Since the vily were conceived as bird-women—beings that could take either womanly or avian shape, especially that of white water birds like swans—the women performed dances in their honor at certain festivals by loosening the tremendously long white sleeves of their chemises and waving them about like wings (fig. 10.4 c). Some of these dance figures survive, as do several representations of the women dancing with loosened sleeves—both in a medieval manuscript and on ancient wedding bracelets dug up in Ukraine. (The bracelets normally held the sleeves up at the wrists so the woman could use her hands.) These dancers of the summer Rusalii festivals were vehemently taken to task by the proselytizing Christian priests, newly arrived from Byzantium, who considered the whole business utterly anti-Christian. We wish they had told us more details in their railings, however, so we could understand the ritual more clearly. But knowing even this much will allow us to interpret better one of the most famous Russian fairy tales, that of the Frog Princess.

“In ancient years, in times of yore,” a king of a far-off kingdom demanded that his three sons shoot their arrows into the air and then marry whoever retrieved and returned them. The arrows of the two older princes were brought back by highborn ladies, but Ivan’s was retrieved and presented by a female frog, which he was obliged to marry anyway. Soon, to test their skill, the king requested his daughters-in-law to make shirts for him. Ivan was in despair. His wife was a frog. How could she weave? But during the night, as he slept, the frog-bride shed her green skin, turned into a beautiful girl for a short while, and procured from her rusalka-handmaids a shirt so fine that the king chose it as best by far.

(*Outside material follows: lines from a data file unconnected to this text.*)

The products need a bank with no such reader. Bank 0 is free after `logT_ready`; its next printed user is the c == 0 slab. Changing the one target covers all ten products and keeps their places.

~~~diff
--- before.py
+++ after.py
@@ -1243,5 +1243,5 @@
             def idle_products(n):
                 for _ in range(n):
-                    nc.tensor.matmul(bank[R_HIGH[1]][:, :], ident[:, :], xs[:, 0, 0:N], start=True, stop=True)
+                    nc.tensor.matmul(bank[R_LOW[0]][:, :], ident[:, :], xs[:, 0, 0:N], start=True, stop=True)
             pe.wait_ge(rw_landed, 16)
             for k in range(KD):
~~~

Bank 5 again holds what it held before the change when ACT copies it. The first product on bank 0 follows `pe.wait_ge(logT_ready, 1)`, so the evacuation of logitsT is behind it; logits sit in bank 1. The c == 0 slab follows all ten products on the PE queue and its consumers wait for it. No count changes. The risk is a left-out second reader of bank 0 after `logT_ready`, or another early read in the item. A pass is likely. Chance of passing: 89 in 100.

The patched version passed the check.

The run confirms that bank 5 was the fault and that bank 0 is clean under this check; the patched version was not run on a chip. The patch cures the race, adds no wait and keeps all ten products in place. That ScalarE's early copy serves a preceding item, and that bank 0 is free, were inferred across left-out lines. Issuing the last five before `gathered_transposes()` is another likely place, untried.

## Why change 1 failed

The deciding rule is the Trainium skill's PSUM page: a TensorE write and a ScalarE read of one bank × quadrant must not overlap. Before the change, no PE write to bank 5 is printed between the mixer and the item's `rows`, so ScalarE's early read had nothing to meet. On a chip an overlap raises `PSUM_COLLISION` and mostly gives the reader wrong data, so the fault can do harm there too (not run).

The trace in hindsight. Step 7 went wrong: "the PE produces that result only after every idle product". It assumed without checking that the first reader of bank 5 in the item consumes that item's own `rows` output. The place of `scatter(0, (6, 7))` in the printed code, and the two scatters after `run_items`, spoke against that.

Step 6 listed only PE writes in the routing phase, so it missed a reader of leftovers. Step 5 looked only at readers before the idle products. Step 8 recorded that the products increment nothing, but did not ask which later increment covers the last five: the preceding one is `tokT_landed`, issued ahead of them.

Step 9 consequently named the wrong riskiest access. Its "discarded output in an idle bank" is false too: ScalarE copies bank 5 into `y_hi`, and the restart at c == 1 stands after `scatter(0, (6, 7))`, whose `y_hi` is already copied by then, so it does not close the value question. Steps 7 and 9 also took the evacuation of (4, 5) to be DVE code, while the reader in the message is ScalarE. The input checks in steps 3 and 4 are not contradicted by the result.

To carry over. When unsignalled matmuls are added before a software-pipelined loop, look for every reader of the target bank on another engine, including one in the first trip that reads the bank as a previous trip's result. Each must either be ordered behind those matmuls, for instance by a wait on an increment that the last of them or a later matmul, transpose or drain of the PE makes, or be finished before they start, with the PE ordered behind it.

Next the king ordered the three brides to bake bread for him—the second household skill requisite in a good wife. This time, suspecting that the frog was magical, the brides of the older princes spied on the frog to learn her recipe. Aware of their presence, the frog set about making bread in preposterous ways so that when the brides went off and imitated what they had seen their bread fell and tasted terrible. Then, in the middle of the night when everyone slept, the frog called her servants to bring her the finest loaf ever tasted, decorated, moreover, with figures of birds, animals, and trees.10

Finally the king announced a great ball at the palace, to judge which of the three brides danced the best. The frog told her dejected husband to go on ahead, that she would follow in an hour. Then she shed her frog skin, dressed, and went to the banquet hall to join him. He was overjoyed at her great beauty, but her sisters-in-law were dismayed, since the Frog Princess was clearly a magician. Again they decided to imitate whatever she did, in hopes of learning to do magical things too. When they saw her put the bones from her swan-meat supper into one sleeve and the dregs of her drink into the other, they did likewise.

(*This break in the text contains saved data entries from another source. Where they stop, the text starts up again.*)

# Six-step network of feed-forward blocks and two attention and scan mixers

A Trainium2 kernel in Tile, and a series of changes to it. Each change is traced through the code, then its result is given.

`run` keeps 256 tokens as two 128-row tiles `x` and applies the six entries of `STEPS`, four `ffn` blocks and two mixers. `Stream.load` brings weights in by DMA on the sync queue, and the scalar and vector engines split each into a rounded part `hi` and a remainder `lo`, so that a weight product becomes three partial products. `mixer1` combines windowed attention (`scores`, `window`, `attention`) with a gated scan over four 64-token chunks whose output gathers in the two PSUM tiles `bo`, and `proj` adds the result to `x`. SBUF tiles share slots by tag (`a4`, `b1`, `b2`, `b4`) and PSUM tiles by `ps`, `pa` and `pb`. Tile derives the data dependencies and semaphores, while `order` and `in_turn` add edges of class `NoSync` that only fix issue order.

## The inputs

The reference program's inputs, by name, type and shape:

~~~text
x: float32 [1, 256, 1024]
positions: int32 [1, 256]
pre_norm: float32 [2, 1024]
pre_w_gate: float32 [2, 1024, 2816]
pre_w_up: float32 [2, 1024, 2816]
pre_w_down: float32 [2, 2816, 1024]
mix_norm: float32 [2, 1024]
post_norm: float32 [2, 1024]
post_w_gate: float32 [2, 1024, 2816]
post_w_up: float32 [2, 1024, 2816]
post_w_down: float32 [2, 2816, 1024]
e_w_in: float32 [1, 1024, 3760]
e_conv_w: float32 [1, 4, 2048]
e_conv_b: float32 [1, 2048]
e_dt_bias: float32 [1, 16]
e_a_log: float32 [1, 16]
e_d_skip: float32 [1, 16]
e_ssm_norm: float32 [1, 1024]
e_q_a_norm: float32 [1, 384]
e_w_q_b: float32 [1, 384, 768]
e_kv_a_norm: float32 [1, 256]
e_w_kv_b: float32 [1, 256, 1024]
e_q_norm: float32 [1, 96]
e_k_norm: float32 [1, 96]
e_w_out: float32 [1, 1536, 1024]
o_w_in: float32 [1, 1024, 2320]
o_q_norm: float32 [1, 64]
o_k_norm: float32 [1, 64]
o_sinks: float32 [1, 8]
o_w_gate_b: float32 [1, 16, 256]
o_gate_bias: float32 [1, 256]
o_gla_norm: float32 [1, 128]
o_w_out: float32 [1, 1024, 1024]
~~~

It came time to dance; the tsar called on the older daughters-in-law, but they deferred to the frog. She immediately took hold of Prince Ivan and came forward: how she danced and danced, spun and turned—everything a marvel! She waved her right arm—forests and waters appeared; she waved her left—all sorts of birds began to fly. Everyone was astonished. She finished dancing and all disappeared. The other daughters-in-law went to dance, and tried to do the same: but when one waved her right arm, the bones flew out, right among the guests, and from her left sleeve water was flung about, also all over people. The tsar was not pleased.

Entranced by his wife’s new form, the prince rushed home, seized the frog skin, and burned it so his beautiful bride would have to keep her human shape. The princess, upon reaching home, was horrified. Mournfully she told him that if only he had waited three more days, the evil spell that had made her a frog would have been broken. Now she must return whence she came, and he would have to seek for her “beyond the thrice ninth kingdom.” At that she vanished.

Eventually the prince learned from an old witch that Elena the Beautiful (as she was called) was living with this witch’s eldest sister. The younger witch then gave him the following advice: “As you begin to come close, they will become aware of it. Elena will turn into a spindle, and her dress will become gold. My sister will start to spin the gold; when she finishes with the spindle and puts it in a box and locks up the box, you must find the key, open the box, break the spindle, throw the top behind you and the ase in front of you—and she will spring up before you.” Prince Ivan followed her instructions and finally regained his wife. They flew away home, where they continued to “live and feast wonderfully.”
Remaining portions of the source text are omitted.